I was flying cross-country Tuesday night and didn’t see Donald Trump’s State of the Union Address. The instant reviews were predictably mixed. Trump supporters, even reluctant ones, seemed to like it. His critics hated it.
I read it twice and mostly liked what was in there. The tribute to North Korean defector Ji Seong-ho was moving even on the page. But the most notable thing about the speech was actually what it left out.
Trump said nothing about the country’s $20 trillion debt crisis. Literally not a word. It was a long, long speech—80 minutes, counting applause breaks—but the president and his speechwriting team apparently couldn’t find any room for a mention of debt and the slow-motion crisis that is upon us.
Did they simply not think about it? Or did they deliberately exclude any talk of spending restraint and, most importantly, entitlement reform?
The only mention of “spending” was a reference to spending time. And the only reference to “deficits” came when the president invoked the “infrastructure deficit” he vowed to end with “at least $1.5 trillion for the new infrastructure investment we need.”
Perhaps we shouldn’t be surprised. Trump offered lip service about reducing the debt as a candidate but proudly opposed the entitlement reforms necessary to accomplish it. “I’m not going to cut Social Security like every other Republican, and I’m not going to cut Medicare or Medicaid,” Trump told the Daily Signal a month before announcing his candidacy. “Every other Republican is going to cut, and even if they wouldn’t, they don’t know what to do because they don’t know where the money is. I do.”
At one point, he suggested that he had the answers if the U.S. economy collapsed under the weight of its debt. “I would borrow, knowing that if the economy crashed, you could make a deal,” Trump said in the spring of 2016.

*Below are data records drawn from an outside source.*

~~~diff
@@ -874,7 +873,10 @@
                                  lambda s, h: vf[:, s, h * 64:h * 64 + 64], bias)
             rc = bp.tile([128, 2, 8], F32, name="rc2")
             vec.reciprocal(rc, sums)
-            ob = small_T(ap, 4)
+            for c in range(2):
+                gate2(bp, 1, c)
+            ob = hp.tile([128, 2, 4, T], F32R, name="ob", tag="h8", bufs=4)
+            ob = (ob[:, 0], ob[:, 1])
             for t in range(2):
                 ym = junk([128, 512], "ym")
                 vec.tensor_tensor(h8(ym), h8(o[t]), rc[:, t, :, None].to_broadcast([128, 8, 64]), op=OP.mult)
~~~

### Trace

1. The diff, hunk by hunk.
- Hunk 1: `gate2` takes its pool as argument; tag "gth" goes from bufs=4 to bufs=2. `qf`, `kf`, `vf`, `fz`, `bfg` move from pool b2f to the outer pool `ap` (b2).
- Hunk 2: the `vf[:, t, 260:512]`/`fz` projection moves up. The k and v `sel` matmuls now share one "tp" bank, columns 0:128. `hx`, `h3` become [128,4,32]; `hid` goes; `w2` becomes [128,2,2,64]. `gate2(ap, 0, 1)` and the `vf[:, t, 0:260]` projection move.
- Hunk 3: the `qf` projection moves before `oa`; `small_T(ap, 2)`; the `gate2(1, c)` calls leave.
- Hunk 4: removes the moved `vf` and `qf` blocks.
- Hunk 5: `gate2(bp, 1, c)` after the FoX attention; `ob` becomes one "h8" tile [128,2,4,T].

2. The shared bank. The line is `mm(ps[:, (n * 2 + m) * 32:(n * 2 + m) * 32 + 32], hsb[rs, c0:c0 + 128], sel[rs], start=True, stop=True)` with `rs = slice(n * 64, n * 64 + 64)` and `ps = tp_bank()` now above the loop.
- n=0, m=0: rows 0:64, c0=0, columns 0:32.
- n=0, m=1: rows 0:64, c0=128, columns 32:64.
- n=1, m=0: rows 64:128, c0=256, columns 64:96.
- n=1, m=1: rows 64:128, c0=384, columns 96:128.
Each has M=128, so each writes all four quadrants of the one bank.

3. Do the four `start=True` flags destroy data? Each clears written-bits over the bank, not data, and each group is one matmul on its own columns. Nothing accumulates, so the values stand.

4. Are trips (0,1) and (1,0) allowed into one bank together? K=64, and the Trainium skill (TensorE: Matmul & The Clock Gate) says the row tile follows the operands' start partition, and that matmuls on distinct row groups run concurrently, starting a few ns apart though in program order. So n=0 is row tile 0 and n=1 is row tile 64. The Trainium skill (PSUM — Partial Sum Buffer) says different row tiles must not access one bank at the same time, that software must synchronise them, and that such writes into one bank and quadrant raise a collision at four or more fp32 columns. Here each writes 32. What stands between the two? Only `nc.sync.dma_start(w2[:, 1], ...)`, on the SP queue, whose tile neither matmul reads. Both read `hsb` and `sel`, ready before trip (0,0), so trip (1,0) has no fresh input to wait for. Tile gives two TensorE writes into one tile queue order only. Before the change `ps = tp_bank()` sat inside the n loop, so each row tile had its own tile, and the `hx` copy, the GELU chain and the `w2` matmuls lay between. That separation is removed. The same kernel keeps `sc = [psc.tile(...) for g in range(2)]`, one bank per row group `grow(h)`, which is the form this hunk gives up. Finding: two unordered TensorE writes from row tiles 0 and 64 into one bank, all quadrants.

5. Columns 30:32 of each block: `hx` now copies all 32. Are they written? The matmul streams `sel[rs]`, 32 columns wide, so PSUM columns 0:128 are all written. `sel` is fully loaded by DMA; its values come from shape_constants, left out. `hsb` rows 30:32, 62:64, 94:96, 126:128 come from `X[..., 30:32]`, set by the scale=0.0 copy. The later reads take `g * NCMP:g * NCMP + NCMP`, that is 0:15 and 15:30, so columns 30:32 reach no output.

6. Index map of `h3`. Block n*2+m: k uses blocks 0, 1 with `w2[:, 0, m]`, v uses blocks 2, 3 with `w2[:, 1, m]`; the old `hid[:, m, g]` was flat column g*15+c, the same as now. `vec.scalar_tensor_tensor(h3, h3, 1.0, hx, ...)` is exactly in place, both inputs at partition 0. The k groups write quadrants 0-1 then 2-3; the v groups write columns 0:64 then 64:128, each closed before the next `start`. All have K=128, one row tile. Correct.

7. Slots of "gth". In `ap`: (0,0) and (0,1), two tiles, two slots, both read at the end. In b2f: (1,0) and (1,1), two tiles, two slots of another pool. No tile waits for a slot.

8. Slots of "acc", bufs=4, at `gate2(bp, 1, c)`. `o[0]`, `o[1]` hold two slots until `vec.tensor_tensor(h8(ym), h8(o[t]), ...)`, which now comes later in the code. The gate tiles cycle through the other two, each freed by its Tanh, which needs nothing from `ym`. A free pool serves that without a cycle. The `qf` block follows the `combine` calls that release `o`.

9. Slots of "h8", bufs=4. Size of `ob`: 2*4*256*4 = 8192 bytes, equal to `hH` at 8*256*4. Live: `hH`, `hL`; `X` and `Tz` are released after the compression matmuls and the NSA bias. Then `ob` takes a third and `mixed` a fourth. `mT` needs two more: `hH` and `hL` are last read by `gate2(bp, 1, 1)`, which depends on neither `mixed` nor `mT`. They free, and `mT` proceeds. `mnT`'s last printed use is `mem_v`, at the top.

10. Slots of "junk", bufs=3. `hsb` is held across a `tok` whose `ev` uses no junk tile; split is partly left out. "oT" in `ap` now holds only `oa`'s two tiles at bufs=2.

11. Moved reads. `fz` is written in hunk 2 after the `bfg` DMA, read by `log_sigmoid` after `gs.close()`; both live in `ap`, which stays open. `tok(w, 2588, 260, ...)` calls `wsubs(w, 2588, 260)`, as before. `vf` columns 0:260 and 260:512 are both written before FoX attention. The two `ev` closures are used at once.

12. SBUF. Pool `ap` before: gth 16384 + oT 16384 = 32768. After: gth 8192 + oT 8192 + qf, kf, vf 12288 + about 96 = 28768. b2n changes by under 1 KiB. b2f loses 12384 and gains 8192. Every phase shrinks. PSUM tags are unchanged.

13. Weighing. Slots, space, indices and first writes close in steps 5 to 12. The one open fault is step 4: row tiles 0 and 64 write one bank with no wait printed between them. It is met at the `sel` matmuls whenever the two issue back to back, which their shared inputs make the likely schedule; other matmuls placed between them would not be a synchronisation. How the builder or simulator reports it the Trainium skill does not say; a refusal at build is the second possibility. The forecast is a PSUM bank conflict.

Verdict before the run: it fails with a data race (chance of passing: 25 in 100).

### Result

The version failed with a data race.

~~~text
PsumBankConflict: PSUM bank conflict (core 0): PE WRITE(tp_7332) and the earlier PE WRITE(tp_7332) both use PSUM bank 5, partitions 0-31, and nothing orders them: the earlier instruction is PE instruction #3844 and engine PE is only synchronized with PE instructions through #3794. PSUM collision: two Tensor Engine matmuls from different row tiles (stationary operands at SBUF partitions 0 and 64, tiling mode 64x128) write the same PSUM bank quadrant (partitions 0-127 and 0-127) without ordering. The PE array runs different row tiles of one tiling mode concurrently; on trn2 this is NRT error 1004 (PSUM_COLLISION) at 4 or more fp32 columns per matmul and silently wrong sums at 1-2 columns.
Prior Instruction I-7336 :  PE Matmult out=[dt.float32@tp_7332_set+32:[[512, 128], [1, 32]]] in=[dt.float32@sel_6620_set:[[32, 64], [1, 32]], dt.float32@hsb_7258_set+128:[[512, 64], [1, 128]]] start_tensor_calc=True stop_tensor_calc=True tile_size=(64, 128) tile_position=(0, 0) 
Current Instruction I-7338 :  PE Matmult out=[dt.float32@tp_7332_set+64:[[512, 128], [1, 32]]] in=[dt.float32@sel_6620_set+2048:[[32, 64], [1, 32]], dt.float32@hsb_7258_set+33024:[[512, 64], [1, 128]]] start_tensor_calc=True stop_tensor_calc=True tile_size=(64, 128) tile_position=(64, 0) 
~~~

His cluelessness was even more apparent during an October appearance with Sean Hannity, when Trump bizarrely claimed that gains in the stock market might wipe out the debt. “The country, we took it over and owed over 20 trillion. As you know the last eight years—they borrowed more than it did in the whole history of our country. So they borrowed more than $10 trillion. Right? And yet we picked up $5.2 trillion just in the stock market. Possibly picked up the whole thing in terms of the first nine months, in terms of value. So you can say, in one sense, we are really increasing values and maybe in a sense, we are reducing debt. We are very honored by it and very, very happy by what’s happening in Wall Street.”
Here’s what particularly striking about all of this. Nobody seems to care. My email inbox was full of statements praising Trump’s speech from many of the same Republicans who had shown genuine courage—something in short supply in Washington—from 2011-2016 by voting for serious entitlement reforms pushed by Paul Ryan and included in GOP budgets.
In congressional testimony in November, outgoing chairwoman of the Federal Reserve Janet Yellen said: “I would simply say that I am very worried about the sustainability of the U.S. debt trajectory. Our current debt-to-GDP ratio of about 75 percent is not frightening but it’s also not low.” Yellen added: “It’s the type of thing that should keep people awake at night.”
These are the kinds of things that Republicans once believed—and once articulated. No longer?
Most of Donald Trump’s first State of the Union speech will be quickly forgotten, even the parts that most excited Republicans. What we’ll remember, I’m afraid, when we look back at $20 trillion in debt as an urgent but solvable problem, was the gaping hole at its center.